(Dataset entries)
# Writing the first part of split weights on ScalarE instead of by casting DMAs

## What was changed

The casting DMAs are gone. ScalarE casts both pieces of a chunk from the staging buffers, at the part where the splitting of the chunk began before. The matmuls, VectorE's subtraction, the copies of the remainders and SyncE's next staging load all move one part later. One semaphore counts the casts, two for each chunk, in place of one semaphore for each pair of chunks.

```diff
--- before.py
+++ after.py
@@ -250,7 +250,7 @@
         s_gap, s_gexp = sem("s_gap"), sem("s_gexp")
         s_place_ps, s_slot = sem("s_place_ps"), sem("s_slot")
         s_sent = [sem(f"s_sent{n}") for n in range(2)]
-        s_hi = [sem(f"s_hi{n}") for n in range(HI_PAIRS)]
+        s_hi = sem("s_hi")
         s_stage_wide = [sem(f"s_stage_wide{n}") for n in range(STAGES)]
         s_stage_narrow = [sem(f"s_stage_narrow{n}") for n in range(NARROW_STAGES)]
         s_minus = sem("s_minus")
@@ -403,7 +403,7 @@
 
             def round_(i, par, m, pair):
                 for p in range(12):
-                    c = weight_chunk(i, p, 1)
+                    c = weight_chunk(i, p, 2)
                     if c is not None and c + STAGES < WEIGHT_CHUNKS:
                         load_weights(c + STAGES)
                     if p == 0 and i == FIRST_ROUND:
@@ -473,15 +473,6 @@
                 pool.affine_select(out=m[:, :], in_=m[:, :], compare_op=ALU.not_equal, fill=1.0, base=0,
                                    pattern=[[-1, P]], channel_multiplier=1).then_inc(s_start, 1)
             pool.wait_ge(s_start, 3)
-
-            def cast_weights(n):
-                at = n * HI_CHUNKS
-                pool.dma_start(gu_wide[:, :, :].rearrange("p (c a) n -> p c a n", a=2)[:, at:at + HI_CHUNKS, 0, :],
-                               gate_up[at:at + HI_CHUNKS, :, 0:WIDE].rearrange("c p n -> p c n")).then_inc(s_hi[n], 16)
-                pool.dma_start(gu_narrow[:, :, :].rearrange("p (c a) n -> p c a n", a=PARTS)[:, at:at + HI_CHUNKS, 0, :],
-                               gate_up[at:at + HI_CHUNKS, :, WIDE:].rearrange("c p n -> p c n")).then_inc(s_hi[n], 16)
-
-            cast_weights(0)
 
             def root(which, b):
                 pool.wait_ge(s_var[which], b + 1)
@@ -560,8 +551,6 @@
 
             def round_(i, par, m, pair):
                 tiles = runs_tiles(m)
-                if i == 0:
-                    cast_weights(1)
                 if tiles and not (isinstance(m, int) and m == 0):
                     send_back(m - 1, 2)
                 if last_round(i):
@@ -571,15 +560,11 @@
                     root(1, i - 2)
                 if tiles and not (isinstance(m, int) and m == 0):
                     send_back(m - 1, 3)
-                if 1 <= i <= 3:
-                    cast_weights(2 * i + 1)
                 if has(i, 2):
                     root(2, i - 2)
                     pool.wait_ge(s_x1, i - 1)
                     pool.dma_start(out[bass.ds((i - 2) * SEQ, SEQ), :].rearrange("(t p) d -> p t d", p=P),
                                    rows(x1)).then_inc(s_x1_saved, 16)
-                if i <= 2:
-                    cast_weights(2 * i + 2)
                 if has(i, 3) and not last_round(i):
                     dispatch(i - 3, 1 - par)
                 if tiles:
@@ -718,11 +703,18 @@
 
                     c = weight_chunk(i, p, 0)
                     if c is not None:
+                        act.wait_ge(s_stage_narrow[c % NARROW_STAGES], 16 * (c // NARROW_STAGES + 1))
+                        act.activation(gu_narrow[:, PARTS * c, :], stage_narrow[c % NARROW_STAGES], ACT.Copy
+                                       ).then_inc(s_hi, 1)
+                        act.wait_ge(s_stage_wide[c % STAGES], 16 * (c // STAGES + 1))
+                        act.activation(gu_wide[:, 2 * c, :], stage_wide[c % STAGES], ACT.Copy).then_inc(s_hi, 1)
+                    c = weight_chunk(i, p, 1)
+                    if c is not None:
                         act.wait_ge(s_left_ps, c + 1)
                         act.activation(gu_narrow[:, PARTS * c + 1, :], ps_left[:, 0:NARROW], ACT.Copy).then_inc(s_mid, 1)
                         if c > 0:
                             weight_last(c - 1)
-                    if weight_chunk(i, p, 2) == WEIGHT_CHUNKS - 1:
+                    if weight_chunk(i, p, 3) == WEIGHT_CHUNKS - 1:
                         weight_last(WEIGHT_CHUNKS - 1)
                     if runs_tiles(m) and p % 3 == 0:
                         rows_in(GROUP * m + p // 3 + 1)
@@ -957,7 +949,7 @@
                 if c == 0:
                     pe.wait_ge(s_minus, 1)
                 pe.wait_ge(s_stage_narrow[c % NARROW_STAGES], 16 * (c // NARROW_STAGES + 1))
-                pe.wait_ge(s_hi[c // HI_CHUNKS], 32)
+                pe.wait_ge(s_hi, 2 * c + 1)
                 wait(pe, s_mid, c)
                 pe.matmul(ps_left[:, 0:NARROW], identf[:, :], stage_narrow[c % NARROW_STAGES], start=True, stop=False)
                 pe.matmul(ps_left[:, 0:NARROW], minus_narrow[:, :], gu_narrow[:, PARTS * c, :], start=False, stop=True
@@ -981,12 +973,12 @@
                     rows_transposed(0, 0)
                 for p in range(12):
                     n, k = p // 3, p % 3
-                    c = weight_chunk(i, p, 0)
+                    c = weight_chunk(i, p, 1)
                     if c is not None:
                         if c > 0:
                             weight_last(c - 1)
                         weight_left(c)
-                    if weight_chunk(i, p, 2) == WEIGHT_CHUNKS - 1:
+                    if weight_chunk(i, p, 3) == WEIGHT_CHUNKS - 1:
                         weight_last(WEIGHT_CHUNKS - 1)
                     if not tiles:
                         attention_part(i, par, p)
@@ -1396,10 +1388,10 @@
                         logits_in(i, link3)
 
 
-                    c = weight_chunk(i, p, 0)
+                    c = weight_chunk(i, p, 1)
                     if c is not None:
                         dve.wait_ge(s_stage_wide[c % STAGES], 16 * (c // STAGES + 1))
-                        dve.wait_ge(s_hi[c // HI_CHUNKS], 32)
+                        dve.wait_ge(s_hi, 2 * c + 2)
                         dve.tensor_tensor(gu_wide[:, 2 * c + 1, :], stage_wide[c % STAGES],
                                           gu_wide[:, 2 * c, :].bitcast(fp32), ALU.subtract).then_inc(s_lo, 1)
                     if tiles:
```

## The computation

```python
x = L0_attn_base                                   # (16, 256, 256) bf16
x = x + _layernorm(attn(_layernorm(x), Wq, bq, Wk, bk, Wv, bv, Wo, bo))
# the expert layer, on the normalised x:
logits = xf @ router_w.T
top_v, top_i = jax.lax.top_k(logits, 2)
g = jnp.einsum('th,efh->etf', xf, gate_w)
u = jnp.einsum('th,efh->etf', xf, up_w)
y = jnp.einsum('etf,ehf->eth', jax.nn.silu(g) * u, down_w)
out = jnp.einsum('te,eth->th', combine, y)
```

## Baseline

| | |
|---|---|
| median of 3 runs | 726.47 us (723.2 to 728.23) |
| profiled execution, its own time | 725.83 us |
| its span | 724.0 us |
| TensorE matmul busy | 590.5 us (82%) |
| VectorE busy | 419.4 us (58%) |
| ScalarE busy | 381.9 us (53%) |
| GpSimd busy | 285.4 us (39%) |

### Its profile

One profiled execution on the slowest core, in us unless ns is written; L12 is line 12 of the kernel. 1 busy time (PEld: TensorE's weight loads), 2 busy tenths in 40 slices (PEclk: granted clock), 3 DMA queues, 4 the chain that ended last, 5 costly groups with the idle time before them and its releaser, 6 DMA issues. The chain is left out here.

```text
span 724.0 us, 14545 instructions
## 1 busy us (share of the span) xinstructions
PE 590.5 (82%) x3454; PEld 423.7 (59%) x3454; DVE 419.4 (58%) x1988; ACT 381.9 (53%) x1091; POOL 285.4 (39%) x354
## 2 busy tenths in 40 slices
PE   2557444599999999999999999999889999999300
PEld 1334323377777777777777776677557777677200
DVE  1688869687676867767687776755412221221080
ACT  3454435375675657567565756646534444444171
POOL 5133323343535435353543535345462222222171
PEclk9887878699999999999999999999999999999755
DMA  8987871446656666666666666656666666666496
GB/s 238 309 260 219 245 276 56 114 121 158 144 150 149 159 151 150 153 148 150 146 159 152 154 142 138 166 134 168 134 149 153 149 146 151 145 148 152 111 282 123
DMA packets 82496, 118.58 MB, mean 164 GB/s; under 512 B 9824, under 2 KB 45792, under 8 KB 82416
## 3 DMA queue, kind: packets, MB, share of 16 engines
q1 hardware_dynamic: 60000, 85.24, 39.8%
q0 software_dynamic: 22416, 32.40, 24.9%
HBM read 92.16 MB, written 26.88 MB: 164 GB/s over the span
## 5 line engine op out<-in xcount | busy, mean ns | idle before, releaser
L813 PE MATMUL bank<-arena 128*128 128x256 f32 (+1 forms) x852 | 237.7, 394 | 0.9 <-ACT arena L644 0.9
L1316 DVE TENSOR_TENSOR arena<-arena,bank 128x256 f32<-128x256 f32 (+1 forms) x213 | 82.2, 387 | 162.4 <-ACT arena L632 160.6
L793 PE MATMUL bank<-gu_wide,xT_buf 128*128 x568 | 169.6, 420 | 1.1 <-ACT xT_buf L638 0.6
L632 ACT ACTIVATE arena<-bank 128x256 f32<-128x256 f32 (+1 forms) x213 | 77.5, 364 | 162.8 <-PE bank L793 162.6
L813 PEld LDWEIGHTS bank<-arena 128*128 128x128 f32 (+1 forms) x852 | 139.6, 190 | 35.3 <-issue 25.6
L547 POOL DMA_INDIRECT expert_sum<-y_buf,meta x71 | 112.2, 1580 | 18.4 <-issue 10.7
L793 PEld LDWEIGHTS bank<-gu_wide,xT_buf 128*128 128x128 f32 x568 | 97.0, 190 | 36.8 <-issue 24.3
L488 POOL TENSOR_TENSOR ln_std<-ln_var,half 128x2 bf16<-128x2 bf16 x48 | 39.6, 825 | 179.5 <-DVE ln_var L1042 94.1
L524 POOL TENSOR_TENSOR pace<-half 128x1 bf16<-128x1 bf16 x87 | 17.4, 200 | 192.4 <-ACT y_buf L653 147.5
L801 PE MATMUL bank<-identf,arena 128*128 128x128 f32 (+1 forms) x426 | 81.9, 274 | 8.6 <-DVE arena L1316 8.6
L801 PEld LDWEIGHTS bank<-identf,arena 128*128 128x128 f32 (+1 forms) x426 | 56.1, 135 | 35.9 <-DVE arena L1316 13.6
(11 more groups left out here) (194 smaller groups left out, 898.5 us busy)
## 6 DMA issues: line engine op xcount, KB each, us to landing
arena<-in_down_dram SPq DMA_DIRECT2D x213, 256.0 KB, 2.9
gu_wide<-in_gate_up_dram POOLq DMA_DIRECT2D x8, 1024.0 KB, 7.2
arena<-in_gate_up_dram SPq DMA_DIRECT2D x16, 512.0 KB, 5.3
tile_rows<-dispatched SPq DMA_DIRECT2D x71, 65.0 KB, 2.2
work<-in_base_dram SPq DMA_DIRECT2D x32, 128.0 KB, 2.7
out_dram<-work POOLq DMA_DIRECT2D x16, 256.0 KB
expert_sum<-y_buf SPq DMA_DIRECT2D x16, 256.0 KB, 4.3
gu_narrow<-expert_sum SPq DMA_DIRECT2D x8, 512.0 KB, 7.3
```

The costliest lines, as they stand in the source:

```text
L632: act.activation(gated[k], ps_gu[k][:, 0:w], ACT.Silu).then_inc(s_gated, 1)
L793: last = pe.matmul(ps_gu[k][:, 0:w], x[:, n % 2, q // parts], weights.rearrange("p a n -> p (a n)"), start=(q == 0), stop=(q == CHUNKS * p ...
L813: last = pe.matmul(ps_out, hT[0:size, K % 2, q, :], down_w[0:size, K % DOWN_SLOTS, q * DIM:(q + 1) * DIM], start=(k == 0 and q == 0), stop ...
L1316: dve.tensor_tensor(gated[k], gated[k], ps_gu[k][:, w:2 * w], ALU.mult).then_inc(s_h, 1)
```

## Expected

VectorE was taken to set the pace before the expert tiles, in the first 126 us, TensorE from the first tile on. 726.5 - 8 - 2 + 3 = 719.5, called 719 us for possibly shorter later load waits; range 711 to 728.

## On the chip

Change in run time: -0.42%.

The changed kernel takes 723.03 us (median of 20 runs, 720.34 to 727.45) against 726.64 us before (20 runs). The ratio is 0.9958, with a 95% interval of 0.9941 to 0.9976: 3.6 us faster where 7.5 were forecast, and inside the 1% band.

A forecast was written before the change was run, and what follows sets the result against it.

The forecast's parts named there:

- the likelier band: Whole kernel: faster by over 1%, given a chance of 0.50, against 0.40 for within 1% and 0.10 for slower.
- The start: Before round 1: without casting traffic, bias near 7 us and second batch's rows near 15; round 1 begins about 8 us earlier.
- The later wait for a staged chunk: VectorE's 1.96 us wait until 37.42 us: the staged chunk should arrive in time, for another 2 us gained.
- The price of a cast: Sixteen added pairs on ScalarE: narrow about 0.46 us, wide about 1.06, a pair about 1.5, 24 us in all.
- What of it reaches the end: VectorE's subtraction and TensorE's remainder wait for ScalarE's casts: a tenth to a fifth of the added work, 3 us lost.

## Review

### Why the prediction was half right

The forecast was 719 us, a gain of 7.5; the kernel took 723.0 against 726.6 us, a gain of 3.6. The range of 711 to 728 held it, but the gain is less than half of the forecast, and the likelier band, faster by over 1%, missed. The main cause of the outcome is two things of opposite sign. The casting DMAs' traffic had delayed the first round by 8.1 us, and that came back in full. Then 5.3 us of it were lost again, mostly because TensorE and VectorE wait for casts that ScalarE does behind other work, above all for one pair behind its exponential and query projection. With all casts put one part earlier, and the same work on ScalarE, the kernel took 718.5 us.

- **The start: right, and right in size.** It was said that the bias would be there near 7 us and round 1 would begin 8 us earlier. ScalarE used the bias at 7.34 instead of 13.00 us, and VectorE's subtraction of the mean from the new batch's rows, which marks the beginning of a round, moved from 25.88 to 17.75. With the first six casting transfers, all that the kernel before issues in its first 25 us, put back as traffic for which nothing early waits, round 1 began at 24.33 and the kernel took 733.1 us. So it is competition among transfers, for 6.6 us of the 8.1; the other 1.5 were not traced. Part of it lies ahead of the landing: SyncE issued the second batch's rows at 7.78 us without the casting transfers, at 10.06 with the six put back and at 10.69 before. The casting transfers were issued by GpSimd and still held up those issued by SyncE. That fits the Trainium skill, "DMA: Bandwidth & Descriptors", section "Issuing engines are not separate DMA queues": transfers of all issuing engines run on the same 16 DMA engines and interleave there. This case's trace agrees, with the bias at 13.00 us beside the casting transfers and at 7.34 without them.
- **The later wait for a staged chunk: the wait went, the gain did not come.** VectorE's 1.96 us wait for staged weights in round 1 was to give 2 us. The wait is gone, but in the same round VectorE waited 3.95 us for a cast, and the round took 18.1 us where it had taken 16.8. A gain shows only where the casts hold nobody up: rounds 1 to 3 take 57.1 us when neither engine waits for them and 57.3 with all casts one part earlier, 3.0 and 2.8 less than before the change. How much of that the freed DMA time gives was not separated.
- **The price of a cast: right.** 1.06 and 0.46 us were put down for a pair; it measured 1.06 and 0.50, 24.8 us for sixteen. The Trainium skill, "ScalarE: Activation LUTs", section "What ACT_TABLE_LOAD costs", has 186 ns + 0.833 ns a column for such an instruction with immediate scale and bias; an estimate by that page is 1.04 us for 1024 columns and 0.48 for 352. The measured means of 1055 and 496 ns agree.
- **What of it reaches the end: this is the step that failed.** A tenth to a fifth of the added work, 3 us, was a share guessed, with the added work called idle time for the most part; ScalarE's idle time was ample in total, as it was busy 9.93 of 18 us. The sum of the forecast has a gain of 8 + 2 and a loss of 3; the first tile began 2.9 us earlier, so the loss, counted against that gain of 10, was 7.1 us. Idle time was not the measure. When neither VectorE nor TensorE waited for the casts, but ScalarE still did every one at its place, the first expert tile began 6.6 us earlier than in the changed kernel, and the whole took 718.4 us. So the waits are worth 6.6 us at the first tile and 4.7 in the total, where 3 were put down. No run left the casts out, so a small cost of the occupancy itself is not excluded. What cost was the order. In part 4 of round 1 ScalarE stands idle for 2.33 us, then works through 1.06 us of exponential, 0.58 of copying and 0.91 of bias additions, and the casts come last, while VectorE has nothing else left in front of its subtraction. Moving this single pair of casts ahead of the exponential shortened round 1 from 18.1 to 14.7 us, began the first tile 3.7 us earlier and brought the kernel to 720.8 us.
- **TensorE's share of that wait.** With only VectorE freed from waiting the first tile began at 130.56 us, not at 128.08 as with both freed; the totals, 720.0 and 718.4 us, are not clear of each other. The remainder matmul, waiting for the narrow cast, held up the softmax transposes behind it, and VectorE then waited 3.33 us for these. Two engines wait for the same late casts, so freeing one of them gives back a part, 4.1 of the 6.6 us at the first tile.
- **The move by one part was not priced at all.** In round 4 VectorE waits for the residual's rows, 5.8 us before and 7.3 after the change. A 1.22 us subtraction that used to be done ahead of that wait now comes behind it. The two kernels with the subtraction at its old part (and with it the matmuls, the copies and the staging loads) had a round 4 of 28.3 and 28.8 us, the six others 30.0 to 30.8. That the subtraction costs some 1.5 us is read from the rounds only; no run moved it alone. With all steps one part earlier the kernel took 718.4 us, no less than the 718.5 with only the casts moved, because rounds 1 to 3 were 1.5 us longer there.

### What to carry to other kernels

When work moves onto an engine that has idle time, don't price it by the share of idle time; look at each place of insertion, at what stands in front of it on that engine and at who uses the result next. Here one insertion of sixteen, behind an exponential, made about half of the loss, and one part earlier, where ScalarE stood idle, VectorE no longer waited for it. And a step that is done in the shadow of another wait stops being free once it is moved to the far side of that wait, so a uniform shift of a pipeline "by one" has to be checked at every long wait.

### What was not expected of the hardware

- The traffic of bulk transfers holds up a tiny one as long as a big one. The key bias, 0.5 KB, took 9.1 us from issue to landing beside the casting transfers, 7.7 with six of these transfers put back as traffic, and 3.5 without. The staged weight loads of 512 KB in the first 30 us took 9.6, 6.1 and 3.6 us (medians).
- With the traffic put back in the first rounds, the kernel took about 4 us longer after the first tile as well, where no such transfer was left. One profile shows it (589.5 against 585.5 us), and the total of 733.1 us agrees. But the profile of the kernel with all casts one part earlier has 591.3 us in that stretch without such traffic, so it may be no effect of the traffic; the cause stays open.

WORK REQUEST >>
The task calls for all lines in the entries that hold "POOLq".

TASK SOLUTION >>
gu_wide<-in_gate_up_dram POOLq DMA_DIRECT2D x8, 1024.0 KB, 7.2
out_dram<-work POOLq DMA_DIRECT2D x16, 256.0 KB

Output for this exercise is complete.